“Please, just kill it!” Abigail was crying and shaking as she begged over and over for them to destroy the sculpture that she had so lovingly, so recently created. Sophie leaned forward to gently stroke her face, pushing the hair away from her eyes as she did so. When she eventually spoke, her voice was as soft as a mother trying to calm her frightened child.

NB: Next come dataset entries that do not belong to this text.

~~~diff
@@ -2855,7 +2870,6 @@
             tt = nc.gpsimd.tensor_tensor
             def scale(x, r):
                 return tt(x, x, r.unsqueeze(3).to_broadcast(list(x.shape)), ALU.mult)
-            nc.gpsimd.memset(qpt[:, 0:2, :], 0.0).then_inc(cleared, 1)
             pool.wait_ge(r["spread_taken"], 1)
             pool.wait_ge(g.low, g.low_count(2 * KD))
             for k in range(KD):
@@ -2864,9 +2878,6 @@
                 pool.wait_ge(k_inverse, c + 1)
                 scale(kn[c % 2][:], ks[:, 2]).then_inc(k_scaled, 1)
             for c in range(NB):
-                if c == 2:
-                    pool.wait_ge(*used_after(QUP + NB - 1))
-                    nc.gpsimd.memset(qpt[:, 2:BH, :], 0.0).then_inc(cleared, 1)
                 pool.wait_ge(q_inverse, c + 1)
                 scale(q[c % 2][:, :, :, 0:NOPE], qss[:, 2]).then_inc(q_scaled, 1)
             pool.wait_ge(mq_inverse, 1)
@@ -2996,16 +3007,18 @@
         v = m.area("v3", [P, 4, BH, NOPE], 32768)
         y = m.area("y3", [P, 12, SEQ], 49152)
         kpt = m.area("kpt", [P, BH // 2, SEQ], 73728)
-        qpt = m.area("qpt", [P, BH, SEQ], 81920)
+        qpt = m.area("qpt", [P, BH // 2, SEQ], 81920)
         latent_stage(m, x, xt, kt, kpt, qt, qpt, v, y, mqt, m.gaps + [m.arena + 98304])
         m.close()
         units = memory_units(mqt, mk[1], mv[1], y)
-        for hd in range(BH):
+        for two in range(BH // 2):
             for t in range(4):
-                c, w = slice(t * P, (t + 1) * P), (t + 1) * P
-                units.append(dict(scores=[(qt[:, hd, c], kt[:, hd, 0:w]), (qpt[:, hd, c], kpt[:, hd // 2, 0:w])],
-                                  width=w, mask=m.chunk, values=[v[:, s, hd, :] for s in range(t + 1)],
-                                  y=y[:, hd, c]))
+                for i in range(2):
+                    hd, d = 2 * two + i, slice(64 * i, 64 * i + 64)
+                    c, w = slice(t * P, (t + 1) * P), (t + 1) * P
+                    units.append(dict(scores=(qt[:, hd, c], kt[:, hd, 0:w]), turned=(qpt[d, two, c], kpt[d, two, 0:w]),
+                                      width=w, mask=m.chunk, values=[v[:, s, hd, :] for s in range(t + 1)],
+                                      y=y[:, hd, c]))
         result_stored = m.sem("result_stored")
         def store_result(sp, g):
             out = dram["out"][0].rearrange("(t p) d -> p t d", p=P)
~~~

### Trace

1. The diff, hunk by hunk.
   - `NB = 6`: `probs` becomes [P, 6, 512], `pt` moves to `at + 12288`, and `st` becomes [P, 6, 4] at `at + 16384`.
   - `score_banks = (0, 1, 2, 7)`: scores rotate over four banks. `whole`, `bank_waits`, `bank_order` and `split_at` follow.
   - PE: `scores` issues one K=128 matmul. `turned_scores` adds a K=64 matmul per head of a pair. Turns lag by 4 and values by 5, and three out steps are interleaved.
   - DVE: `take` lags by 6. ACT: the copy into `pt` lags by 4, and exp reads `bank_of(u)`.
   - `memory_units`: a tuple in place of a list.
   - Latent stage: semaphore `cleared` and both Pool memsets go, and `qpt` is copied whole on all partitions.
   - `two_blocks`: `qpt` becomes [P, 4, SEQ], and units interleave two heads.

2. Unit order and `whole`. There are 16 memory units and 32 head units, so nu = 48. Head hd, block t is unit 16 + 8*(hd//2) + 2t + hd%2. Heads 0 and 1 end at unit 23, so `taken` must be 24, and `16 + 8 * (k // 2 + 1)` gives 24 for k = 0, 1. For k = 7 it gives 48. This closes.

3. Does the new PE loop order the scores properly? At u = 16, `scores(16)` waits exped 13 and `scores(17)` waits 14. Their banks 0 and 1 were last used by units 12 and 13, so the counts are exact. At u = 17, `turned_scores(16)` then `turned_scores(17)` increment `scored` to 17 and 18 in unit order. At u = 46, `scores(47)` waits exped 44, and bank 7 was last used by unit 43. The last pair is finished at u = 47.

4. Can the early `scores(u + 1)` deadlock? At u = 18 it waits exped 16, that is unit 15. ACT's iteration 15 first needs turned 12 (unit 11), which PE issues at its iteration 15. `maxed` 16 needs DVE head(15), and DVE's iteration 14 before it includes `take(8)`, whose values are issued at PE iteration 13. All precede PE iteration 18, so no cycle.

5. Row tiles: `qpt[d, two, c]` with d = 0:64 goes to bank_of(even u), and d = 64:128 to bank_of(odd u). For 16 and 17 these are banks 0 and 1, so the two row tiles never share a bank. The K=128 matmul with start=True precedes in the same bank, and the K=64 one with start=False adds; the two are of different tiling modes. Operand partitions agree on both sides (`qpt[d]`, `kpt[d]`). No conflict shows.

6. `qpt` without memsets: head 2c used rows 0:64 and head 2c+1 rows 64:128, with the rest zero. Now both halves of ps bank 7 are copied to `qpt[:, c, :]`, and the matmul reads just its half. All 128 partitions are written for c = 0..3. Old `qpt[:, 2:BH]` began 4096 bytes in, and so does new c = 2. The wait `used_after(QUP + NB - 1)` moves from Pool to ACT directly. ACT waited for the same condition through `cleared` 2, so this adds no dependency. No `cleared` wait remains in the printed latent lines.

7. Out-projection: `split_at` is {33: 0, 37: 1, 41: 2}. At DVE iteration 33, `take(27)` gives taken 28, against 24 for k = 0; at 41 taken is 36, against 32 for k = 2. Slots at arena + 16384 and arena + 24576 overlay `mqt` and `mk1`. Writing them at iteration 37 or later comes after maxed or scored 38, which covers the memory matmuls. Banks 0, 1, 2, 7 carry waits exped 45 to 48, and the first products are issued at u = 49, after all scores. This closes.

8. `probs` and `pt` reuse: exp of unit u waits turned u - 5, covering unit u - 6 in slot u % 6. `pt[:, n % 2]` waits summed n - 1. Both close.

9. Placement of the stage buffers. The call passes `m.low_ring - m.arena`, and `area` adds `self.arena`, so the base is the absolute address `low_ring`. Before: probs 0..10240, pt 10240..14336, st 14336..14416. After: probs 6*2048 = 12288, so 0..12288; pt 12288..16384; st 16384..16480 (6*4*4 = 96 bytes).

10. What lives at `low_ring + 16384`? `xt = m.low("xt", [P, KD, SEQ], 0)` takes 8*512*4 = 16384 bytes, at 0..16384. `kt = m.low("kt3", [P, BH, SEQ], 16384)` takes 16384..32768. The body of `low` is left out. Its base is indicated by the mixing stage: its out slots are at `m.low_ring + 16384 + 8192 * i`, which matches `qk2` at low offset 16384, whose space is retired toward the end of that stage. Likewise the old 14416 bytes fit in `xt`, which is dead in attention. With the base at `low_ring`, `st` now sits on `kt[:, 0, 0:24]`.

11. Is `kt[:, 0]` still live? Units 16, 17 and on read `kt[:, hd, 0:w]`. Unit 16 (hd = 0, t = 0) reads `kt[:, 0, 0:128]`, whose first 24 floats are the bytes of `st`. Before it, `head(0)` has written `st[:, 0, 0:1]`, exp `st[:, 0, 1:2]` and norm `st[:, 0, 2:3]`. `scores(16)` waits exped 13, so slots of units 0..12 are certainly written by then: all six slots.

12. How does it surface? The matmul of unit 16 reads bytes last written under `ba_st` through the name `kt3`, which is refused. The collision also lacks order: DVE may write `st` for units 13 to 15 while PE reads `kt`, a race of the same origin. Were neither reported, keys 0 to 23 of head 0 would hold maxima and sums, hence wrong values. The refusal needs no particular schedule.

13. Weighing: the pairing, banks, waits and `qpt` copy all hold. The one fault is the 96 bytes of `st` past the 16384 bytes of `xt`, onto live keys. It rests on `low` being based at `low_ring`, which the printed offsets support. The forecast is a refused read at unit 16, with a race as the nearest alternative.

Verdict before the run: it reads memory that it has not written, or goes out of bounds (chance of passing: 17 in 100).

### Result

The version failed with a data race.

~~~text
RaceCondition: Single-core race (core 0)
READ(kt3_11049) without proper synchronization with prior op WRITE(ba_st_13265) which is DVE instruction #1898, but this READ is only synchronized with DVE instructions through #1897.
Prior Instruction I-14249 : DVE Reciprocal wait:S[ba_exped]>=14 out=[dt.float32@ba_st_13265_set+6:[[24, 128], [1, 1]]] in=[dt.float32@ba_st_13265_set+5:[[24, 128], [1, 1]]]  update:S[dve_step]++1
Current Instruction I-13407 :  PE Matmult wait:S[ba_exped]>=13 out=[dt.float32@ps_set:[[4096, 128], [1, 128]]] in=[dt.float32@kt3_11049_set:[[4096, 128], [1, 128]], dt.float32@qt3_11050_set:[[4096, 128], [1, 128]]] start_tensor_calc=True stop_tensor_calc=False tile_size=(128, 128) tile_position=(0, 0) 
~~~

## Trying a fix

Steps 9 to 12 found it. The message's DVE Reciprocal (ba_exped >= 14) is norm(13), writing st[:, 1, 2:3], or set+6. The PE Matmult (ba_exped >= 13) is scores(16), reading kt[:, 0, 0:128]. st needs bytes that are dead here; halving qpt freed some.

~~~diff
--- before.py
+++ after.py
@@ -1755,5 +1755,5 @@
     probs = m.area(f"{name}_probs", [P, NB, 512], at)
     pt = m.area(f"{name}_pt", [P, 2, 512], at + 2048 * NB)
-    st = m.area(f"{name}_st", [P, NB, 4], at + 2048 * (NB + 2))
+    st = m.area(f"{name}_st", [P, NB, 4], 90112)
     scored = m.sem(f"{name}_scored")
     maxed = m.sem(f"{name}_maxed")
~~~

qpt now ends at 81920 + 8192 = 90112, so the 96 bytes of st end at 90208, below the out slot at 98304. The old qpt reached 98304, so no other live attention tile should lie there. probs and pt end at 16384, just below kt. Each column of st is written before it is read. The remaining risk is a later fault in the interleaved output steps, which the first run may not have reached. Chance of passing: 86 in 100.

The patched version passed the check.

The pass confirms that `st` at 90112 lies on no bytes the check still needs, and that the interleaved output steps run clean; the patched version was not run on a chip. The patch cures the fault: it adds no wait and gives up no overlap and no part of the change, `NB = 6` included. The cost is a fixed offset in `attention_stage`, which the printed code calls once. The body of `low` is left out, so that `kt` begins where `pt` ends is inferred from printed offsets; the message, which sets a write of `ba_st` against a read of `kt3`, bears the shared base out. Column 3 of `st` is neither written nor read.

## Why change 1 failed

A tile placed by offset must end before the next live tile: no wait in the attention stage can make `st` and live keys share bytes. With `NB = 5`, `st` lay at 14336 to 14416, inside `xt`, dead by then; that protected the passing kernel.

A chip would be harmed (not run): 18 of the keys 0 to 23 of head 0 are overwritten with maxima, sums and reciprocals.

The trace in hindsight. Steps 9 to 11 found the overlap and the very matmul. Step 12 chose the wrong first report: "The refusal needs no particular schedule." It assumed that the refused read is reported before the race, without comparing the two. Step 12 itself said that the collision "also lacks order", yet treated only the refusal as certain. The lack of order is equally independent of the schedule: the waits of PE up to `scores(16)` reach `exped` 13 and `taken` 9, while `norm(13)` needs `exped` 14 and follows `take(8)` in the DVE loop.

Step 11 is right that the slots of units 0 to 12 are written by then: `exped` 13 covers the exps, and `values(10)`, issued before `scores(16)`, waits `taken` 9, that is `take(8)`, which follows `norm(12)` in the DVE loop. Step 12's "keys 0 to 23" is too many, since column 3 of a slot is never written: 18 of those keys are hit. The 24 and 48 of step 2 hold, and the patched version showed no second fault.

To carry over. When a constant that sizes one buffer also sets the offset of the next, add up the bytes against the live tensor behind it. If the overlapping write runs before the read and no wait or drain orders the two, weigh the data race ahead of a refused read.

“Abigail, it isn’t the sculpture that has made you ill. It isn’t alive, you must know that? Now, the doctors can’t find any evidence of bacterial infection, so it must be a virus. The good news is that you seem to have stabilised by yourself. We might never really find out what happened to you, but Abi, I promise you it wasn’t that sculpture.”
“No. No, Sophie, you weren’t there! That machine is alive and I don’t care how crazy that sounds. It was feeding off me and there was nothing I could do. It must have started while I was sleeping and by the time I woke up I couldn’t move to escape.” She shuddered as Sophie touched her again, shushing her and glancing around furtively. There was no-one close enough to hear and she leant forward to whisper to her friend.
“Abigail, listen to me. I am not going to destroy that sculpture; I think it would be bad for you. You need to get over this whole thing about the dreams. I know that it has been hard for you over the past few months. I know that you have made a lot of changes very quickly.” She paused and took a deep breath. “I just don’t think that you were as ready for some of them as you thought you were. This illness has really taken it out of you. I can see that, but even before then… I don’t know Abigail; you’ve been trying to hide it, which must mean you are aware of it at least; but you just aren’t right at the minute.” Abigail shook her head violently, fighting to control herself and to stop sobbing.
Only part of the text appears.